Meyer sighed. “What about his build? Stout? Medium? Slim?”


“Slender. Not too stout, and not too thin. Just… well built for a boy his age.”


‘‘His complexion, Mr. Reynolds? Florid, sallow, pale?”


“I don’t know.”


“Well, is he a dark kid?”


“No, no. He has blond hair. Very fair skin. Is that what you mean?”


“Yes, thank you. Fair,” Meyer said, and he made a note. “Hair blond.” He paused. “Color of his eyes, Mr. Reynolds?”


“Will you get him back?” Reynolds asked suddenly.
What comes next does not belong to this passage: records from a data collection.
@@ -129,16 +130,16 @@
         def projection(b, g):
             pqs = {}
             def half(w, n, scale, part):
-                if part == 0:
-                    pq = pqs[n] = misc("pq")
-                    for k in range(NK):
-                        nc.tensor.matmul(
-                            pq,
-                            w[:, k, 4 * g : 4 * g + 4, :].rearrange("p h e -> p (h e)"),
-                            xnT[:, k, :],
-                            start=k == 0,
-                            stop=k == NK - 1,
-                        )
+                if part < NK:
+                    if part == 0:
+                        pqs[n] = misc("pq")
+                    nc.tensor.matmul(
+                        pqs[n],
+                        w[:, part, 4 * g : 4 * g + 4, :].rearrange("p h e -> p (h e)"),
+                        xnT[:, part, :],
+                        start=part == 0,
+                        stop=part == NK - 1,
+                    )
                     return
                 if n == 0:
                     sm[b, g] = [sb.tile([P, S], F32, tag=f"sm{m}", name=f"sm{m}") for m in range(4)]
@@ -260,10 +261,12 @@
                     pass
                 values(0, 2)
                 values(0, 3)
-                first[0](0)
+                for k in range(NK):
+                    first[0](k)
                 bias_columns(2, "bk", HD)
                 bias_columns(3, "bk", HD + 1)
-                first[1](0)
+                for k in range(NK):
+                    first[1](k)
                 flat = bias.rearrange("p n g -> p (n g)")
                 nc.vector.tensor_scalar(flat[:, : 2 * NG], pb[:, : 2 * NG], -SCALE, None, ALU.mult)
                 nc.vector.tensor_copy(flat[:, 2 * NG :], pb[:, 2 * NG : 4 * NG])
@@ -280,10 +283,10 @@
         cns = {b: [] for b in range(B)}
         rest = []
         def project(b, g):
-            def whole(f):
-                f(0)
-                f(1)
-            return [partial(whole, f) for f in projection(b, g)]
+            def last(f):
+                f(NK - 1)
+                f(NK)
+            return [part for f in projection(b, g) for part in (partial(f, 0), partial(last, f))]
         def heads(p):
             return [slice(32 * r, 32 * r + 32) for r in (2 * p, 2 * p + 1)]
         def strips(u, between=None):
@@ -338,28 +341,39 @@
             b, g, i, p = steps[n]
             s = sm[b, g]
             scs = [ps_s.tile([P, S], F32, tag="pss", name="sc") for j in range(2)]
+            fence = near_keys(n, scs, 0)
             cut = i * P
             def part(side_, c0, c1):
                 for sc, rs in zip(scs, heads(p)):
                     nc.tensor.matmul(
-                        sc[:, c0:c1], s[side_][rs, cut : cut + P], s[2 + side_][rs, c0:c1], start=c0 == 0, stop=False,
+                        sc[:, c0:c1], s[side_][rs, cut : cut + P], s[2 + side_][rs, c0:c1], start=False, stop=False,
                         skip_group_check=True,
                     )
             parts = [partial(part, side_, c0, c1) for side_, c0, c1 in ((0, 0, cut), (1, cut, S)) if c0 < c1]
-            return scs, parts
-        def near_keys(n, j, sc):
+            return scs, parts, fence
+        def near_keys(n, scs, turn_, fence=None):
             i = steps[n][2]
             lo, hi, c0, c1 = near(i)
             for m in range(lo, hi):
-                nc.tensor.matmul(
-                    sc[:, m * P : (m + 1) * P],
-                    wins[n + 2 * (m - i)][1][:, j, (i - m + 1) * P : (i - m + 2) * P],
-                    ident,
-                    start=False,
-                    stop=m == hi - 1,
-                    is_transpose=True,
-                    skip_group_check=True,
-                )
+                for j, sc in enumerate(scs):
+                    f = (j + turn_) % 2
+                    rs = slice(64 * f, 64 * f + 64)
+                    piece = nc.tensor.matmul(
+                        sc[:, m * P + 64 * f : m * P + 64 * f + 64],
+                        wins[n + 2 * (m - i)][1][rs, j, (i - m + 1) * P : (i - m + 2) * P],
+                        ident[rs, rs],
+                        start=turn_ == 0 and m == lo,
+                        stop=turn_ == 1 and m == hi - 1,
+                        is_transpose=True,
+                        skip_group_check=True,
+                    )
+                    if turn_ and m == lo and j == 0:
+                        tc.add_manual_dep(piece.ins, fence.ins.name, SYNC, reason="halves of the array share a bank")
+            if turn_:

Meyer stopped writing. “We’re going to try,” he said. “We’re going to try our damnedest, Mr. Reynolds.”


* * * *


The description of the boy was phoned in to the 87th and then transmitted to Headquarters, and the teletype alarm went out to fourteen states. The teletype read:


KIDNAP VICTIM JEFFRY REYNOLDS AGE EIGHT HEIGHT APPROX FIFTY-TWO INCHES WEIGHT APPROX SIXTY POUNDS XXXXXXXX HAIR BLOND EYES BLUE STRAWBERRY BIRTHMARK RIGHT BUTTOCK XXXXXXXX SCAR LEFT ARM CHILDHOOD INJURY FRACTURE XXXXX FATHER’S NAME CHARLES REYNOLDS XXXX MOTHER DECEASED XXXXXX ANSWERS TO NAME JEFF XXXXXX WEARING BRIGHT RED SWEATER BLUE DUNGAREE TROUSERS WHITE SOX SNEAKERS XXXXX NO HAT XXXXX NO GLOVES XXXXX NO JEWELRY XXXXX MAY BE CARRYING TOY RIFLE XXXXX MAY BE IN COMPANY OF MALE XXXXX LAST SEEN VICINITY SMOKE RISE ISOLA SEVENTEEN HUNDRED THIRTY HOURS STD TIME XXXXX STAND BY FOR FURTHER INSTRUCTION ROAD BLOCK COOPERATION XXXXX CONTACT HQ COMMAND ISOLA ALL INFO ETC XXXXXXXXXX


The message rolled out of teletype machines in police precincts, state trooper command posts, dinky shacks housing local one-horse police forces, anywhere in the surrounding fourteen states where the law enforcement agencies owned and used a teletype machine. It rolled out on a long white sheet with all the monotony of a foreign newspaper. The message immediately following it on the tape read:


REPORTED STOLEN XXX 1949 FORD SEDAN XXXXX EIGHT CYLS XXXX GRAY XXXXX ID NUMBER 598L 02303 LICENSE PLATE RN 6120 XXXXXX PARKED SUPERMKT PETER SCHWED DRIVE AND LANSING LANE EIGHT HUNDRED HOURS THIS MORNING XXXX CONTACT ONE-OH-TWO PCT RIVERHEAD XXXXX


* * * *


The gray Ford pulled into the rutted driveway and bounced along the road which had once belonged to a Sands Spit potato farmer. The road, the land, the farmhouse itself had been sold a long time ago to a man who had purchased the property in the hope that the development boom would reach this isolated neck of the city’s suburb. The development boom had come nowhere near reaching the erstwhile potato farm. The speculator, in fact, dropped dead before his dream was realized, and the farm and its adjacent lands, cropless now, run-down, slowly succumbing to the overwhelming encroachment of nature, were handled by a real-estate agent who managed the property for the speculator’s daughter, a drunken hag of forty-seven who lived in the city and slept with sailors of all ages. The agent considered it quite a coup when he managed to rent the old farmhouse for a month in the middle of October. Suckers weren’t that plentiful in the fall of the year. In the summertime, he could tell prospective tenants that the farm was near the beaches—which it wasn’t, being in the center of Sands Spit and nowhere near either of the peninsula’s two shores—and possibly inveigle a city dweller or two into occupying the decrepit wreck for a while. But as soon as Labor Day rolled around, the agent’s hopes vanished. The drunken daughter of the speculator would have to find other means of buying her whisky and her sailors. There would be no income from the sagging farmhouse until summer once more returned to Sands Spit. His delight at renting the hulk in the middle of October knew no bounds. Nor did he ever once realize the careful planning that had preceded the rental. He was not a man to look a gift horse in the mouth. Cash was paid on the line. He asked no questions, and expected no answers. Besides, the tenants seemed like a nice young couple. If they wanted to freeze their behinds off in the middle of nowhere, that was their business. His business, like that of the landholders of old, was simply to collect the tithes, man, simply to collect the tithes.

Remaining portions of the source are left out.